### [Problem]
Which lines in the entries below contain the string "ordered"? Show each of them in full.

Data provided section start

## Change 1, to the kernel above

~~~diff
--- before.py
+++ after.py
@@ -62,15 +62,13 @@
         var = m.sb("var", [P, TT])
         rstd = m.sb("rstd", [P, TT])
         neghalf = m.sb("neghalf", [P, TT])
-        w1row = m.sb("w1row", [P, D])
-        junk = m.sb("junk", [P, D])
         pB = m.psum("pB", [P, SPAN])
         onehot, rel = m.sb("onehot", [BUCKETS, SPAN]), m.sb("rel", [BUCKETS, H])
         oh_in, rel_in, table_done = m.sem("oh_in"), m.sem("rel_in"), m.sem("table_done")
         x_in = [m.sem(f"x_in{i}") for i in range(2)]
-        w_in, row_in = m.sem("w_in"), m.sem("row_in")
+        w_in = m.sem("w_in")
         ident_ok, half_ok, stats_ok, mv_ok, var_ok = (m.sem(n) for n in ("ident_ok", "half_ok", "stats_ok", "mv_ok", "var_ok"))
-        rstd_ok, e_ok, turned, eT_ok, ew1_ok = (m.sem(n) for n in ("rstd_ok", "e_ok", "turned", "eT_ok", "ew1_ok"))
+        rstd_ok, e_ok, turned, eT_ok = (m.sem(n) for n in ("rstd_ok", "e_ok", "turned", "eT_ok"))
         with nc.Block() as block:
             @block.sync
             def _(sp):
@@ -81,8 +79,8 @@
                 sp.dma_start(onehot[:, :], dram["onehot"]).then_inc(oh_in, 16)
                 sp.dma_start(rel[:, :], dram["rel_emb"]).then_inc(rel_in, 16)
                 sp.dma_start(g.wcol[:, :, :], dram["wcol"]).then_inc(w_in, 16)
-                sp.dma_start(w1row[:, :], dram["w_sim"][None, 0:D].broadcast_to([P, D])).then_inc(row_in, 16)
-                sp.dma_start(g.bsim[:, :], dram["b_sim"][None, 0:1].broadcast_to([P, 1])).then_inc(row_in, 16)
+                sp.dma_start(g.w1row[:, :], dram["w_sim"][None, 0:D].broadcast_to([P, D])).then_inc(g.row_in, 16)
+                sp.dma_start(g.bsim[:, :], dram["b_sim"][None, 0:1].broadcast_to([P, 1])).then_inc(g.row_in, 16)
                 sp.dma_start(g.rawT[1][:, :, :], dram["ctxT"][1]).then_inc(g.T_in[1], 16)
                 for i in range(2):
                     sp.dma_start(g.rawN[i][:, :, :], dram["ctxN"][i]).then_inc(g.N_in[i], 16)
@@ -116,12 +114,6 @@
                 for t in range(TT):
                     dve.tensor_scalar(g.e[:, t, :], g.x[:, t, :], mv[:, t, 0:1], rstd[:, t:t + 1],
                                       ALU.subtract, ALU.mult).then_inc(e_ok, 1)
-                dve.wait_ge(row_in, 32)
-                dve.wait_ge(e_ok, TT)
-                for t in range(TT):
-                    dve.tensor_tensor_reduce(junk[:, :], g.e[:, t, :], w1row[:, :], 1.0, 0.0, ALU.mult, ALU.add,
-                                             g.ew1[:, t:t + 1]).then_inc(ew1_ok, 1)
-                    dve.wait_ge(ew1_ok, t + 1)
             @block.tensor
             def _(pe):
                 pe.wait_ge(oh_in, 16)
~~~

Data provided section end
Data provided section start

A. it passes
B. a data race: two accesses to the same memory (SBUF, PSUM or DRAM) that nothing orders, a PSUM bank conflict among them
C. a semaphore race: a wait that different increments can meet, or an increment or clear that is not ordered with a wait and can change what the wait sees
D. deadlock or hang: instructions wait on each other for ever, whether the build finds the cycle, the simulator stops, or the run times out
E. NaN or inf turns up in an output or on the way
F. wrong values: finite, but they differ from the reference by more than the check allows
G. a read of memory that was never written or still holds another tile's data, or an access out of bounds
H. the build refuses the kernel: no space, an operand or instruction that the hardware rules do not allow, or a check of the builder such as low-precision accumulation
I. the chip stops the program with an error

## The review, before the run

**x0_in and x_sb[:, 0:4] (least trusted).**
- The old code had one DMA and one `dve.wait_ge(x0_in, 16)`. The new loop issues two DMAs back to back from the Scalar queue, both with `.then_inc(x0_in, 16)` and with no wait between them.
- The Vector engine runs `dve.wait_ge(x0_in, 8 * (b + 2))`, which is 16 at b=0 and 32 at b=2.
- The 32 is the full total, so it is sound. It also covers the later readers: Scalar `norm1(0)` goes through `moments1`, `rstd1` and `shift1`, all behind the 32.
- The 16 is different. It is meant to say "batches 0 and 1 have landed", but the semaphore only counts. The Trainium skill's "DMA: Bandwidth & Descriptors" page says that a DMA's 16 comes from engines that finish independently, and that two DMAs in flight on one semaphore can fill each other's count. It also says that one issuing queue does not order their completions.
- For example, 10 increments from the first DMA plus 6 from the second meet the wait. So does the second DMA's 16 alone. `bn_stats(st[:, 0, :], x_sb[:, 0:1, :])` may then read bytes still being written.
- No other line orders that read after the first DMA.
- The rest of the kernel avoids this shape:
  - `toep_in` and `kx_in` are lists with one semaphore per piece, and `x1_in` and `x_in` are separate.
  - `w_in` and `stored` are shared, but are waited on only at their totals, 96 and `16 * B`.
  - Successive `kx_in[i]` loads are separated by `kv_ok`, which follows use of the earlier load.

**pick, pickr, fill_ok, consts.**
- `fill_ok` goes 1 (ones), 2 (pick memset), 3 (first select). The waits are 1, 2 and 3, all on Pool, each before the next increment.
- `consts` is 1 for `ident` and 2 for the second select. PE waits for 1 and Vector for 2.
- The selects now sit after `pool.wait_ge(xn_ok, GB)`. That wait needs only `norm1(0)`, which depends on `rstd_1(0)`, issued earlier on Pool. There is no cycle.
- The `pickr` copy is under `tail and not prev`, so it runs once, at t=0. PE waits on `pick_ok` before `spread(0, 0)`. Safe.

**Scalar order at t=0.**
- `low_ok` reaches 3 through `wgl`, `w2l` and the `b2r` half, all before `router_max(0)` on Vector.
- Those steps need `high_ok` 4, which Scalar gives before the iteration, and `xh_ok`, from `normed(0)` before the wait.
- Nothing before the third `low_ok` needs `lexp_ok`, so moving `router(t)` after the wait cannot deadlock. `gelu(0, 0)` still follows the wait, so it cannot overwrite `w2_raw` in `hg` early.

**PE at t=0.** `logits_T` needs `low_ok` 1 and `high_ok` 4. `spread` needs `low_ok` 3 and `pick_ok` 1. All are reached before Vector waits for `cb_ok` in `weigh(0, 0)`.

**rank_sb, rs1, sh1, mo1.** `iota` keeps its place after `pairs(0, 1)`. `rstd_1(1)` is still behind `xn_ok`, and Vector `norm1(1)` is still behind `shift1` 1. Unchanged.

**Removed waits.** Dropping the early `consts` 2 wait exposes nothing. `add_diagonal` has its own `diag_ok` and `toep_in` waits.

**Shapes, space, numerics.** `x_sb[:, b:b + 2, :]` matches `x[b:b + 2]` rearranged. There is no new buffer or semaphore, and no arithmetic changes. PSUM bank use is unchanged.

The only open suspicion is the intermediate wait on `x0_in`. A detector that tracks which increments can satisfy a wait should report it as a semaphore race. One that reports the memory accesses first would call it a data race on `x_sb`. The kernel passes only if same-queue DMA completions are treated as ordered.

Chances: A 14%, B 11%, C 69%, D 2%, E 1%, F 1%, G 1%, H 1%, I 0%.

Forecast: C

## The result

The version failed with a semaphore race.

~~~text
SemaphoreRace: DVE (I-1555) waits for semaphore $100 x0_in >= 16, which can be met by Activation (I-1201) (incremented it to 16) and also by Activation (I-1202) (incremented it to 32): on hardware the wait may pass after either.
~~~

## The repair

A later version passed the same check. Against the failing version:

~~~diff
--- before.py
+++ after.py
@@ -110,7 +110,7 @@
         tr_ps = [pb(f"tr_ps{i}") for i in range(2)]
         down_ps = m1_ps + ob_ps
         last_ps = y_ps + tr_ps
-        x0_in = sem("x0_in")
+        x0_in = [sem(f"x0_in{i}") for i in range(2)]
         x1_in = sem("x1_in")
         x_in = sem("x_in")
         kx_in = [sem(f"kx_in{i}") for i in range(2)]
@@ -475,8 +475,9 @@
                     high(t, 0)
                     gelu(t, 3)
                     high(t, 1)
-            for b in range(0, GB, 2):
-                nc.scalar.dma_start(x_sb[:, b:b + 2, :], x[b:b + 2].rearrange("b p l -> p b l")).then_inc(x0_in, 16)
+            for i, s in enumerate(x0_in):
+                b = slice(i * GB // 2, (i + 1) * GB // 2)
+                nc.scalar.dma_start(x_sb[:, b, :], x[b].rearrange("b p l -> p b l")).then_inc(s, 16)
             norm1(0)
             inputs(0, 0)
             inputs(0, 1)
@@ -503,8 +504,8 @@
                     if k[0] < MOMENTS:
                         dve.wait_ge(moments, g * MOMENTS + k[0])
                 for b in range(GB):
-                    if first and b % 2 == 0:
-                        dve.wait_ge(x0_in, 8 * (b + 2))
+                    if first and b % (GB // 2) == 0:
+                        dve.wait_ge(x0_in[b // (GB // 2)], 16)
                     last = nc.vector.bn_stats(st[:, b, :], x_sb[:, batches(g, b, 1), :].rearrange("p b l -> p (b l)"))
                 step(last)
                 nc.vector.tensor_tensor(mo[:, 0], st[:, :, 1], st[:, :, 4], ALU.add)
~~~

Data provided section end
Data provided section start

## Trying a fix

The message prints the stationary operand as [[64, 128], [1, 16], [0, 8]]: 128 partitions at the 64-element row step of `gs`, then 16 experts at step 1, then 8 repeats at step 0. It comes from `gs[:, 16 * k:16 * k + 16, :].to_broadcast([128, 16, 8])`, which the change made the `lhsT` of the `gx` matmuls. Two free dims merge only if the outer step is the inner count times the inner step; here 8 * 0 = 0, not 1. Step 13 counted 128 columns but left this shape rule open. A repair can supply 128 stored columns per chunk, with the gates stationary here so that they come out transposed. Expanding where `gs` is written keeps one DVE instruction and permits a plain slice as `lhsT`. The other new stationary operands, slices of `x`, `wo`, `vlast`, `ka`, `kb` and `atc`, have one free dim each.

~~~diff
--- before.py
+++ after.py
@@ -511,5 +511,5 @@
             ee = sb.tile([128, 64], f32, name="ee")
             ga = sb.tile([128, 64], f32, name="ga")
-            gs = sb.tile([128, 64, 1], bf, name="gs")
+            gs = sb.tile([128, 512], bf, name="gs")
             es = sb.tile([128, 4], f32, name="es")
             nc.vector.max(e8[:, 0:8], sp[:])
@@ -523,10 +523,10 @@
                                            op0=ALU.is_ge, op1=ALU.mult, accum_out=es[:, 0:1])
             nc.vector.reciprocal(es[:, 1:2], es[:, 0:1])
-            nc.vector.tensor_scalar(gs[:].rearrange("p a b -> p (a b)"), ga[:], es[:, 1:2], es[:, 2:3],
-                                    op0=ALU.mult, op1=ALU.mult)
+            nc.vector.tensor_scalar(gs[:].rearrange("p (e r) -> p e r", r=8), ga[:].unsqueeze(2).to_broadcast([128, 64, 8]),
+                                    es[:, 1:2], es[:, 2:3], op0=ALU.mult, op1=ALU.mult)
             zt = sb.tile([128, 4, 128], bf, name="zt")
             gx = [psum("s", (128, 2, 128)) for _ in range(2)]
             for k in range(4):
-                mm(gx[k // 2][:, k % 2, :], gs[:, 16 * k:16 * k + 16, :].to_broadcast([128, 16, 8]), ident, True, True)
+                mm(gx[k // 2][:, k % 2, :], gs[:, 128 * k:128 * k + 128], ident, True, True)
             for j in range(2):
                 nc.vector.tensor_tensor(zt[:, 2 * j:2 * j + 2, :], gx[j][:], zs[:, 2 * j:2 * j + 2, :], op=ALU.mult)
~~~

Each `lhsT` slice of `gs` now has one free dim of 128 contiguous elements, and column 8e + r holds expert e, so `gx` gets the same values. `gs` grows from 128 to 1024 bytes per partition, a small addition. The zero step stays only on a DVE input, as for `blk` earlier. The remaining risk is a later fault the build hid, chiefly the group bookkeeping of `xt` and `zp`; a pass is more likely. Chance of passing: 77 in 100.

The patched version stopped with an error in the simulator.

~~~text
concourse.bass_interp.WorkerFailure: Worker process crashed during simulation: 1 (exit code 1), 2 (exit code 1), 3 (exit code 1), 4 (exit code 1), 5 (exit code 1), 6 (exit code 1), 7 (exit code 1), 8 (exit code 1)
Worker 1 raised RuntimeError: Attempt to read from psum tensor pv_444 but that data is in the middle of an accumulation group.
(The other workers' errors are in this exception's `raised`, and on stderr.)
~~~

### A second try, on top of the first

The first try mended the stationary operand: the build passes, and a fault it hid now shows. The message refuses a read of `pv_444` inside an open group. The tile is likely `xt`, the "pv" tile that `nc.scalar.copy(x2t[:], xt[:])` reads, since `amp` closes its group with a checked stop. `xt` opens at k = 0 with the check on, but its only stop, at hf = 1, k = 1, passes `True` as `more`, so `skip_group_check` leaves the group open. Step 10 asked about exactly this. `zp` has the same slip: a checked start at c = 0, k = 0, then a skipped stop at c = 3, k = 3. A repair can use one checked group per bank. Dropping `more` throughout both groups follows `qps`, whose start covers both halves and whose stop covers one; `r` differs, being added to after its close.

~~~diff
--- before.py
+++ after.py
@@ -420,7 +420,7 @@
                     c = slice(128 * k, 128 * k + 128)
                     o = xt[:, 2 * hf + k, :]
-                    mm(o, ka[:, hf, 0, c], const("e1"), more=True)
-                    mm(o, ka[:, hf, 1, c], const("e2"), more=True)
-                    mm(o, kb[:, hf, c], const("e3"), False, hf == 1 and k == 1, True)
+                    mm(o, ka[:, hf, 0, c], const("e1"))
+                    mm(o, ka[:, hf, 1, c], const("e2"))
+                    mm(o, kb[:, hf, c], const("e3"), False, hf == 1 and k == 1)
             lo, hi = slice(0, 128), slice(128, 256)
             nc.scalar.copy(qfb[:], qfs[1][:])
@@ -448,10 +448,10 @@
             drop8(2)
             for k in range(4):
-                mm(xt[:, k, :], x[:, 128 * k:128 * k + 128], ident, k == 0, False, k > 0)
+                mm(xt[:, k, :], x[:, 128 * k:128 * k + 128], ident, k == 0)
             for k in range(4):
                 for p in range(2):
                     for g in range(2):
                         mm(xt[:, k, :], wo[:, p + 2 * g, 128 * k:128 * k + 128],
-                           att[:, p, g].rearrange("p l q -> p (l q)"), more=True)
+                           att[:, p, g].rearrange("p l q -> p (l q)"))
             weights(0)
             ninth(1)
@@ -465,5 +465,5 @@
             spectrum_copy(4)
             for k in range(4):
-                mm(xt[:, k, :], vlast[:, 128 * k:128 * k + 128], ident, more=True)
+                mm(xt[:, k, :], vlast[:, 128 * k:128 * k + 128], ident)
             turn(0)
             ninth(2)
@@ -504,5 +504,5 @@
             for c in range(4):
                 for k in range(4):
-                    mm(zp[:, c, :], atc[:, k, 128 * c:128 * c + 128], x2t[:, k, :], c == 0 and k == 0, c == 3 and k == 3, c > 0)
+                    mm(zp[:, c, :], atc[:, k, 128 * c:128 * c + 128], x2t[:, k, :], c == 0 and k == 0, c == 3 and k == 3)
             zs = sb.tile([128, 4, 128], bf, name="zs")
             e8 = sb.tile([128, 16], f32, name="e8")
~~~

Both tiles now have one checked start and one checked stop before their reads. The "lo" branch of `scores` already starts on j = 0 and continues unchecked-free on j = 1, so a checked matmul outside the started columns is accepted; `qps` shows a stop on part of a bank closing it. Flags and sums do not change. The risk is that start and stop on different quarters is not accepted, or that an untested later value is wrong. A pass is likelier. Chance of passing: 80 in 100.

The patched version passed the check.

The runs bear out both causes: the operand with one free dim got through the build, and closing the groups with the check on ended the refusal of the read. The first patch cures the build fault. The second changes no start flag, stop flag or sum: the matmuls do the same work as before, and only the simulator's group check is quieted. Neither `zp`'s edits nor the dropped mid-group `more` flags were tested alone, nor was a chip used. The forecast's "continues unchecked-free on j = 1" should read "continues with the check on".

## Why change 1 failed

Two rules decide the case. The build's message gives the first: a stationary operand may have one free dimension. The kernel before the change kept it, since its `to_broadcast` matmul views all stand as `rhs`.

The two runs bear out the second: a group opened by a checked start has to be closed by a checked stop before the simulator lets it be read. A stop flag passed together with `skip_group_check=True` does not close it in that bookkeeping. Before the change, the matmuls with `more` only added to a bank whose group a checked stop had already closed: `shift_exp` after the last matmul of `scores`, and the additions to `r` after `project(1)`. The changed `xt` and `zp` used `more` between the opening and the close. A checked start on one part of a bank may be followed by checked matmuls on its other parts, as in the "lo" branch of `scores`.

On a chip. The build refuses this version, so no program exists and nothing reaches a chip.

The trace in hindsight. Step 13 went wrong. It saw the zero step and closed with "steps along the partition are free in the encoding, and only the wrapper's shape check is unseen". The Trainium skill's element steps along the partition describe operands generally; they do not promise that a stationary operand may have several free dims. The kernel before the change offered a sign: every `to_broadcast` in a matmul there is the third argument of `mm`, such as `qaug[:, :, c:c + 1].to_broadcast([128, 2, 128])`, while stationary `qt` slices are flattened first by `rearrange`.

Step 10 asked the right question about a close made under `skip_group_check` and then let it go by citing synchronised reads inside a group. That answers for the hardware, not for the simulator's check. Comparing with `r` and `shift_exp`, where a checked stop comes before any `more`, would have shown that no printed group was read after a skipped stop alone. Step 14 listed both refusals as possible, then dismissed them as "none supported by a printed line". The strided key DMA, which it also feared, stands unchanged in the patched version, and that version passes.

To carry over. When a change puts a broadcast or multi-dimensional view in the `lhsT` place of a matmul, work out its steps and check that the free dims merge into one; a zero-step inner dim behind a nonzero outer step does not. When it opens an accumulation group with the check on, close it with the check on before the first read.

Data provided section end

### [Exercise solution]
C. a semaphore race: a wait that different increments can meet, or an increment or clear that is not ordered with a wait and can change what the wait sees
The only open suspicion is the intermediate wait on `x0_in`. A detector that tracks which increments can satisfy a wait should report it as a semaphore race. One that reports the memory accesses first would call it a data race on `x_sb`. The kernel passes only if same-queue DMA completions are treated as ordered.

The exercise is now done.